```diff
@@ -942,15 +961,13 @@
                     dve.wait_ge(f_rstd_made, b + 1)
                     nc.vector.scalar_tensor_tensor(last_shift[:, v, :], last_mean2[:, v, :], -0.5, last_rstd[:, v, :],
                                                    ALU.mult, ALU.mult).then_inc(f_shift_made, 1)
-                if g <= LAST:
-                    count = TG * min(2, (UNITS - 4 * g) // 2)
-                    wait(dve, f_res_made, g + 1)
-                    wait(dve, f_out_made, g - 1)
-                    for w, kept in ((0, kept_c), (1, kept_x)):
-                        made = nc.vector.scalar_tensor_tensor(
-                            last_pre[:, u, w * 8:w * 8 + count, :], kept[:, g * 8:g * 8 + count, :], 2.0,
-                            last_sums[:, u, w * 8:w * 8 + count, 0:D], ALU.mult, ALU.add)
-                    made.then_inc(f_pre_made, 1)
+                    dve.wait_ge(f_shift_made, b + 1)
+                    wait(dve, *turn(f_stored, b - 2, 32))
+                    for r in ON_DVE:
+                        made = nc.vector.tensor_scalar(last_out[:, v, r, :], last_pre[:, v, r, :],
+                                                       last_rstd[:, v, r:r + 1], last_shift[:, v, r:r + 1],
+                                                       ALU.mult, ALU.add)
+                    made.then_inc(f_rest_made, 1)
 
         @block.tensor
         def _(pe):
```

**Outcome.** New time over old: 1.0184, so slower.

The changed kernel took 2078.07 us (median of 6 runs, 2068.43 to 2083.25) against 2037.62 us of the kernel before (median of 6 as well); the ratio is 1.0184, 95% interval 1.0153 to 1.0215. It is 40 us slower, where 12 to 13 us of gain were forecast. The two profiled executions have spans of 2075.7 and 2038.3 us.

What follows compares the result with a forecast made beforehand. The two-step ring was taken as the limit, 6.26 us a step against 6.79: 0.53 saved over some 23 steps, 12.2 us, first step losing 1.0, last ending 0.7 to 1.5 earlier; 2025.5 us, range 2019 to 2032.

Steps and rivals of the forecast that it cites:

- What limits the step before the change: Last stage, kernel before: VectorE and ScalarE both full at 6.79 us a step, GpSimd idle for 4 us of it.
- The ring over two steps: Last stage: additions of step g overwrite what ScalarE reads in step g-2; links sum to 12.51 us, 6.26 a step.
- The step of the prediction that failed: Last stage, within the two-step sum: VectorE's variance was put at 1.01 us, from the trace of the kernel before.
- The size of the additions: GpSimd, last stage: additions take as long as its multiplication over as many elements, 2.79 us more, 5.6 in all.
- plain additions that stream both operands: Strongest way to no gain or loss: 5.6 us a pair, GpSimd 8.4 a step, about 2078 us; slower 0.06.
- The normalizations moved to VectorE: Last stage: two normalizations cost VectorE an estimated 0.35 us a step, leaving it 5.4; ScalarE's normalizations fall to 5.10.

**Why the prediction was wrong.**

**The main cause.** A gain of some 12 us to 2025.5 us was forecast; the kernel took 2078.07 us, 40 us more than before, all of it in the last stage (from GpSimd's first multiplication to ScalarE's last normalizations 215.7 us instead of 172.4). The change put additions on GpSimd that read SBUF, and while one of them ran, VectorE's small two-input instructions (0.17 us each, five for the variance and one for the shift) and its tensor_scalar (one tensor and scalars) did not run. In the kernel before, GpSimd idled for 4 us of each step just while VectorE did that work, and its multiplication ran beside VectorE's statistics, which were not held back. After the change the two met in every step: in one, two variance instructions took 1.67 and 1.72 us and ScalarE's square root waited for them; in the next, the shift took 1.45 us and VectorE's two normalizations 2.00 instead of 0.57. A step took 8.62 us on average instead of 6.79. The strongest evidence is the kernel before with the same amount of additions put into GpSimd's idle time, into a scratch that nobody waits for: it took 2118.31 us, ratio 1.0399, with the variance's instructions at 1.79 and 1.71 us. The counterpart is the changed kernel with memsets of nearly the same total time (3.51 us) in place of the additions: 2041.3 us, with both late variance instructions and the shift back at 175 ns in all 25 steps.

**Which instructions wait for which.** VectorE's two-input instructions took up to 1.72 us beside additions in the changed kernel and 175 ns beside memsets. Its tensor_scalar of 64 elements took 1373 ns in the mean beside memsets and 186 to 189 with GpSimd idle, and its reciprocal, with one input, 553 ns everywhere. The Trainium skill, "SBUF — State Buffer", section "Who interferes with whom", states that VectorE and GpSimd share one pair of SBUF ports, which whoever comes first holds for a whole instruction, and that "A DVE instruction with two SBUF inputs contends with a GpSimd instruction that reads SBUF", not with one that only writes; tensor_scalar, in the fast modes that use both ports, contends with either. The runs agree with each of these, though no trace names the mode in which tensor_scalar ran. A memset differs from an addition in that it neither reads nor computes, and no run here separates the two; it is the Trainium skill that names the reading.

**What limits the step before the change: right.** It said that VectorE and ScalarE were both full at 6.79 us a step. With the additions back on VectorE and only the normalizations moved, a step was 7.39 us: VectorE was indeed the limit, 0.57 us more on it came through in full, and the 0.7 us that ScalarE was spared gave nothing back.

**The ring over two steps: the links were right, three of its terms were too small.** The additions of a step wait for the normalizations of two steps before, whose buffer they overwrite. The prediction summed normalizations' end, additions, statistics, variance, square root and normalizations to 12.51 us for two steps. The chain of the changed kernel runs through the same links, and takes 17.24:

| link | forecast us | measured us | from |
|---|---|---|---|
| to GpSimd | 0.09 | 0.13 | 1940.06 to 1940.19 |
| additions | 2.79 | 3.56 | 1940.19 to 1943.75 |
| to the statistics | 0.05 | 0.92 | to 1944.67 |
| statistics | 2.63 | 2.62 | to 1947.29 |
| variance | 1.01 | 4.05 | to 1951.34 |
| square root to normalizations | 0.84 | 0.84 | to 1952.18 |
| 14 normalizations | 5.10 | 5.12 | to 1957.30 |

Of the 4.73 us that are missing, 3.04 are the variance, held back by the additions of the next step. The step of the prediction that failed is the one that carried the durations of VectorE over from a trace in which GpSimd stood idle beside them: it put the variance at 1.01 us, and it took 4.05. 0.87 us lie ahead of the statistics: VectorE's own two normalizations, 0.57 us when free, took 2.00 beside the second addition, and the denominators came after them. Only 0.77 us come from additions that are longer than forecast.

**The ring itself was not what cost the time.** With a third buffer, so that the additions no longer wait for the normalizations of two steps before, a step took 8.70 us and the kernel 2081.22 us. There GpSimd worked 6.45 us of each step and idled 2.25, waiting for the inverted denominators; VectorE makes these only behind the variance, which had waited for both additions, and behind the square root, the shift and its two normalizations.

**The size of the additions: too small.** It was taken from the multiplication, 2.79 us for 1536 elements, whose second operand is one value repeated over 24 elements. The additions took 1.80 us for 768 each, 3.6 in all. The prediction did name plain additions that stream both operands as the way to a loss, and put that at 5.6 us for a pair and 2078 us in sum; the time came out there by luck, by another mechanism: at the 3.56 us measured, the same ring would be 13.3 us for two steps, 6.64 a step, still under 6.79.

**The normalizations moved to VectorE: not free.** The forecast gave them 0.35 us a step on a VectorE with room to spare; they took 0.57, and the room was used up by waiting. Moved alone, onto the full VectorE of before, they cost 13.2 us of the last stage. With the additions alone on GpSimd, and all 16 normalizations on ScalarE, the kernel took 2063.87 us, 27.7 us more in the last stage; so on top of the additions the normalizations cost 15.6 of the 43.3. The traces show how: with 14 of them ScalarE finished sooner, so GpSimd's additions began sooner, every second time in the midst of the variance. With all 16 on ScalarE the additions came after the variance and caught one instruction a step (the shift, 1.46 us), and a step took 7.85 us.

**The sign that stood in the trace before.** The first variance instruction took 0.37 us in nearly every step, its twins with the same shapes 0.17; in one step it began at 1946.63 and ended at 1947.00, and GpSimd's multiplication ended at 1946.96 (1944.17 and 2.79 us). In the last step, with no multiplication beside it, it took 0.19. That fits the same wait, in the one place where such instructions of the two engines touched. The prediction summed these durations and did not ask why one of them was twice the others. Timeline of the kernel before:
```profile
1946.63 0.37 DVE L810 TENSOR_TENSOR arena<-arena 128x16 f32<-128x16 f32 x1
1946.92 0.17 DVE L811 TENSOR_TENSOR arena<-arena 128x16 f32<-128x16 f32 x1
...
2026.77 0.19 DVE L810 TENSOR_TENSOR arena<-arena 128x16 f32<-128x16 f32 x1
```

━━━━━━━━━━━━━━━━

> PROMPT
Using only the entries above, output the line with "to 1951.34 |", the line with "its two normalizations.", and all lines between them, exactly as they stand.

> RESPONSE TO THIS TASK
| variance | 1.01 | 4.05 | to 1951.34 |
| square root to normalizations | 0.84 | 0.84 | to 1952.18 |
| 14 normalizations | 5.10 | 5.12 | to 1957.30 |

Of the 4.73 us that are missing, 3.04 are the variance, held back by the additions of the next step. The step of the prediction that failed is the one that carried the durations of VectorE over from a trace in which GpSimd stood idle beside them: it put the variance at 1.01 us, and it took 4.05. 0.87 us lie ahead of the statistics: VectorE's own two normalizations, 0.57 us when free, took 2.00 beside the second addition, and the denominators came after them. Only 0.77 us come from additions that are longer than forecast.

**The ring itself was not what cost the time.** With a third buffer, so that the additions no longer wait for the normalizations of two steps before, a step took 8.70 us and the kernel 2081.22 us. There GpSimd worked 6.45 us of each step and idled 2.25, waiting for the inverted denominators; VectorE makes these only behind the variance, which had waited for both additions, and behind the square root, the shift and its two normalizations.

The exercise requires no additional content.